Personal information
- Date of birth: 4 February 1971 (age 54)

Playing career^{1}
- Years: Club / Games (Goals)
- 1992–1994: Collingwood / 45 (23)
- 1995–2000: Essendon / 65 (26)

Umpiring career
- Years: League / Role / Games
- 2001–2006: VFL / Field umpire / 47
- 2005–2006: AFL / Field umpire / 3
- ^{1} Playing statistics correct to the end of 2000.

Career highlights
- Harry Collier Trophy 1992;

= Mark Fraser (footballer, born 1971) =

Australian rules footballer and umpire

Mark Fraser (born 4 February 1971) is a former Australian rules footballer and umpire in the Australian Football League.

==Playing career==
Fraser, from Montmorency, Victoria, is the son of former Essendon Football Club champion Ken, who played 198 games over 11 seasons with them. Mark debuted with Collingwood in 1992 and played 14 games in his first season.

After 45 games with Collingwood, Fraser quit the club and was recruited by his father's former club, Essendon. He was played on the wing position but was only a depth player in his first 3 seasons at the club, and it wasn't until 1998 that he became a regular senior team member.
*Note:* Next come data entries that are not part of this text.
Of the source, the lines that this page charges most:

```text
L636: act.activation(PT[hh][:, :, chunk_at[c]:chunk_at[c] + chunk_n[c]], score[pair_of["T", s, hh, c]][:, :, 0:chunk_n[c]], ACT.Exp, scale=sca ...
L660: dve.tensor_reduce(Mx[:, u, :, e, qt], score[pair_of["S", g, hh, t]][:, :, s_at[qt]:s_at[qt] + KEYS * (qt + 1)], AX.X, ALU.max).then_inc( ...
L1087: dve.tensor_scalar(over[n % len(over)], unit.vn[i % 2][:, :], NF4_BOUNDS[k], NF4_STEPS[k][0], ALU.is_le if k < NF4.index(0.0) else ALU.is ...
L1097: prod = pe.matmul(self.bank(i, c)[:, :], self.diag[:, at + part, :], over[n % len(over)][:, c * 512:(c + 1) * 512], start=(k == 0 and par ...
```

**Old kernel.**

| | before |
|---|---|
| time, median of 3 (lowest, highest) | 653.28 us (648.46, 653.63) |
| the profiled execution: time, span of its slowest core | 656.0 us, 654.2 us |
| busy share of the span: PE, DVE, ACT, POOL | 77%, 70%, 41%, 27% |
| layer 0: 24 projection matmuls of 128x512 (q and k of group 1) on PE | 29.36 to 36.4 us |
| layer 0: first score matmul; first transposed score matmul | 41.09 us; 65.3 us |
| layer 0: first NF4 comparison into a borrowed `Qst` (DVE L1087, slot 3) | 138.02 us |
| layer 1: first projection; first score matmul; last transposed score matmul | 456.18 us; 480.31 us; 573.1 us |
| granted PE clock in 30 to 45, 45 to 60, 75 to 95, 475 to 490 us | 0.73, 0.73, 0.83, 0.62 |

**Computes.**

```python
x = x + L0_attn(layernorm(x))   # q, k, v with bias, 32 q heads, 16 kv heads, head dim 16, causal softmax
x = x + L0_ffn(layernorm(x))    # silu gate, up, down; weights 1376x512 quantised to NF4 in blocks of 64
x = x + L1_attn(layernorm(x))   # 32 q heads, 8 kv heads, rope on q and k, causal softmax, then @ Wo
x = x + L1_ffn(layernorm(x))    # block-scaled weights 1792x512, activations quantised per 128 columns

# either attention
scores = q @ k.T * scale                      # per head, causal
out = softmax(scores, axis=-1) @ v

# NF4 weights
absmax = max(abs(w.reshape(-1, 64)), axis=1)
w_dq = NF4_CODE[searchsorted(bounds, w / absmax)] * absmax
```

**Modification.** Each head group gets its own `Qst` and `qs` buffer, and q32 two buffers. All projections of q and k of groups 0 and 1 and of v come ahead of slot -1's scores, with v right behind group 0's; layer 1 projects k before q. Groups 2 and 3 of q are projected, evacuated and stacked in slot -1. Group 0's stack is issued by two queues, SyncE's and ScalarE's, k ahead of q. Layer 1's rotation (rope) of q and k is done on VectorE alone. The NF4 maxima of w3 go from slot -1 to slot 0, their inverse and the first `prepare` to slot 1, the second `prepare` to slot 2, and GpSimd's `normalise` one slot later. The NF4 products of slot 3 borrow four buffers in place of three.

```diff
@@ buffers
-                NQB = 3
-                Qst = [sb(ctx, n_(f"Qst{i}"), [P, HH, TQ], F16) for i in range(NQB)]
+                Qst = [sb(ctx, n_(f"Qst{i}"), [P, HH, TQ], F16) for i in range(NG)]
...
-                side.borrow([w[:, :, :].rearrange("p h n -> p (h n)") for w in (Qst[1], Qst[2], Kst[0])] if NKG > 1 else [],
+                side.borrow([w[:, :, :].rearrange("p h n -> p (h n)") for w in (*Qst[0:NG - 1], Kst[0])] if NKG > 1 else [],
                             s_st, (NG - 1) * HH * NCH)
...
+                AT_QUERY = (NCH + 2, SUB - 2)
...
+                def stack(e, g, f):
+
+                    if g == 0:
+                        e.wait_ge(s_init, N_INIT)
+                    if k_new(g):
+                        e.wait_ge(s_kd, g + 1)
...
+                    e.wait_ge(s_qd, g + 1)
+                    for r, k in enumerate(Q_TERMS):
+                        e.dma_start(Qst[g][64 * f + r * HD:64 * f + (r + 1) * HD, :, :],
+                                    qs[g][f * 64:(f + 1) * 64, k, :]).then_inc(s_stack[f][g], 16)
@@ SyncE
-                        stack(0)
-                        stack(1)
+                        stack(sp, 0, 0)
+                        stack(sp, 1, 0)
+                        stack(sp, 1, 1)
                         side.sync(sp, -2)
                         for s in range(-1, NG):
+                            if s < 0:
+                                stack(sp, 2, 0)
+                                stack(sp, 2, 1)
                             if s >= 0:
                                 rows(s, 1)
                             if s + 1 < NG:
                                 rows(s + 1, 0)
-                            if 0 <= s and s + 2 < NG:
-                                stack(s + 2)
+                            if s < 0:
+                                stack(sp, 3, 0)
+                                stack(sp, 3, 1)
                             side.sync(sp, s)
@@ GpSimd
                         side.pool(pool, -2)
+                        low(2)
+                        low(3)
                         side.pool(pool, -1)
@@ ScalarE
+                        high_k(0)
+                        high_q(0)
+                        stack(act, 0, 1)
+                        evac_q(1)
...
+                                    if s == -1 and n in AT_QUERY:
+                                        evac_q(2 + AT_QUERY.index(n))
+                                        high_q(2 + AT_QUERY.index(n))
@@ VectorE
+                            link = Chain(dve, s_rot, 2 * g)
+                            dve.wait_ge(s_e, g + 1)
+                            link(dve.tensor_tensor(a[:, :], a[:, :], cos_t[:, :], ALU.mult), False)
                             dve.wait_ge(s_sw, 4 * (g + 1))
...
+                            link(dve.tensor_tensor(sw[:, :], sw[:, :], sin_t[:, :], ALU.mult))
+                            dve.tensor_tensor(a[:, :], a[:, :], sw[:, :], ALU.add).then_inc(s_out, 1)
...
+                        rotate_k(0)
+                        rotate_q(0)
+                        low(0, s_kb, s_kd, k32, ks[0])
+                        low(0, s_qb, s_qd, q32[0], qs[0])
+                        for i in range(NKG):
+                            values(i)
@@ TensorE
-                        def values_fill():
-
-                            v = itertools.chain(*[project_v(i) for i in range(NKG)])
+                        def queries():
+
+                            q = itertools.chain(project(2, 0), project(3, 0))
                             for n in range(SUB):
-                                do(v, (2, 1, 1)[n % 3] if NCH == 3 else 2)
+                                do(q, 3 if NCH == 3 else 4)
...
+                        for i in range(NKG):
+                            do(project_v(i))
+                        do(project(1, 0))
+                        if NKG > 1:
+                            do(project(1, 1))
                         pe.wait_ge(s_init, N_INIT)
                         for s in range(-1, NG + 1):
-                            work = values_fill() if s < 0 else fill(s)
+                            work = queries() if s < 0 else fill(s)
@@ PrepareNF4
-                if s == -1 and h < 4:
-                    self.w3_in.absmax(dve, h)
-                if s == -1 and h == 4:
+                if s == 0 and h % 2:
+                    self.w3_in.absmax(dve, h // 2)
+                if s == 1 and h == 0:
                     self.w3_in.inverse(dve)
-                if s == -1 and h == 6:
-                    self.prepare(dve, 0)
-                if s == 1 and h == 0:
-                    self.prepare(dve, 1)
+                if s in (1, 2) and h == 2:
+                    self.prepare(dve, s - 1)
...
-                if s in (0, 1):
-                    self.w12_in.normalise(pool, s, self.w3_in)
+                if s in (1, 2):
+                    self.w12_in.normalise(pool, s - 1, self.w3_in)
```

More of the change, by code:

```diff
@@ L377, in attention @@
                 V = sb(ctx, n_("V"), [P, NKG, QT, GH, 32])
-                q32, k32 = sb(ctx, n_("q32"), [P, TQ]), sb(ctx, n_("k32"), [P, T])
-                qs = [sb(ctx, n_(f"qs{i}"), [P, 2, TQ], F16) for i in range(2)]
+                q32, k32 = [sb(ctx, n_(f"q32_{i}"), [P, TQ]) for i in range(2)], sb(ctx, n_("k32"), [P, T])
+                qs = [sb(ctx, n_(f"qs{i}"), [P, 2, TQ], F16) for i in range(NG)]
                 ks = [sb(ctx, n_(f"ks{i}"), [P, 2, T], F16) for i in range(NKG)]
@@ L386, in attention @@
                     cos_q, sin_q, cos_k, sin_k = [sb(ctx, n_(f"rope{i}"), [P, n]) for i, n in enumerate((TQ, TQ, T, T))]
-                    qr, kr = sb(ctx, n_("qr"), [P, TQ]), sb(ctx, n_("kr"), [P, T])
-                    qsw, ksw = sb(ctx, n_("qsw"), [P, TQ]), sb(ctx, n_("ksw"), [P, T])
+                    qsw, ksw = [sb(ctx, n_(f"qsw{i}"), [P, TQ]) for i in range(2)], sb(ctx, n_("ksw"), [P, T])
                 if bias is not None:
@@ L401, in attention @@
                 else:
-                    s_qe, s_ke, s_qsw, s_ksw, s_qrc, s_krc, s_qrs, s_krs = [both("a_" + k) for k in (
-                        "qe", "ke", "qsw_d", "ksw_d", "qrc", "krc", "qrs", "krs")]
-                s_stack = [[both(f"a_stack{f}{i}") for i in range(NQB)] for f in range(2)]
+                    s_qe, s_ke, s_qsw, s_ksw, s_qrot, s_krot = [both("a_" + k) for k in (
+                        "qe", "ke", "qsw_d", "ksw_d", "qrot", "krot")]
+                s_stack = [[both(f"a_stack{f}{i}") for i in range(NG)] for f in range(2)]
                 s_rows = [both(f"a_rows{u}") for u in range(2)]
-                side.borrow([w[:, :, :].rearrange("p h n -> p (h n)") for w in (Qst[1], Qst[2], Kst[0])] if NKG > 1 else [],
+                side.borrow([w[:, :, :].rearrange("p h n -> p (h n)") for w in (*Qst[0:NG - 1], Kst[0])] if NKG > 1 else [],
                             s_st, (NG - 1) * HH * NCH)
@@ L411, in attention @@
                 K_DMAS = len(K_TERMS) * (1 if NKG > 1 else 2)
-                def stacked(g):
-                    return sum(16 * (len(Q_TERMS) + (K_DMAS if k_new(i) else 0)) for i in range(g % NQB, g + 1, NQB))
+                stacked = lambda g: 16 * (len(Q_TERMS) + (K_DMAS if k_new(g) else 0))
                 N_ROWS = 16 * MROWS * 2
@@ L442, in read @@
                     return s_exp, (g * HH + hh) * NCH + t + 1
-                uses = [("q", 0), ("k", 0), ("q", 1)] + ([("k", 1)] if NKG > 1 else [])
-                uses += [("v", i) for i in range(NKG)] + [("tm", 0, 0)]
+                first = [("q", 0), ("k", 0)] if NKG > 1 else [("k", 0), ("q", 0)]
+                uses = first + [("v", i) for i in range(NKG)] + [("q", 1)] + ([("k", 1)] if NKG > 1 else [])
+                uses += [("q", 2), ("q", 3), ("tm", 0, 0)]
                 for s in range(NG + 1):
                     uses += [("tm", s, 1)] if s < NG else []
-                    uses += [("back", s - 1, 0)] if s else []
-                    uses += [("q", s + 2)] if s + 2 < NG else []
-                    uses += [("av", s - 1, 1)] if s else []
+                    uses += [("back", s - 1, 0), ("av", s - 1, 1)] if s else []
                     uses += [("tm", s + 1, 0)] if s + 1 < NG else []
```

In 1999 he continued his good form, which included a 27-disposal haul against Melbourne in Round 22.

2000 was Fraser's final year, and not being able to break into the premiership winning side saw him forced into retirement after 65 games with the Bombers, for a career total of 110.

==Umpiring career==
Fraser pursued a career in umpiring following his retirement and by 2001 had umpired in the Victorian Football League. In 2004, Fraser was brought onto the AFL umpires' rookie list, and debuted in a Wizard Cup match in 2004.

Fraser became the first ex-VFL/AFL player since the 1950s to also officiate as a field umpire in the AFL when he was selected to umpire the match between the Brisbane Lions and the Western Bulldogs at the Gabba on 7 May 2005. He was praised by umpires coach Jeff Gieschen for his "decision-making" but was criticised for his poor bouncing, which led to talk from coaches in the AFL looking at removing the centre bounce from the game. Fraser umpired three matches during this stint and remained on the list for 2006, but he was injured before Round 1.

In May 2007, Fraser announced his retirement from umpiring after only 5 games due a hip injury. He became chairman of the AFL Match Review Panel in 2010.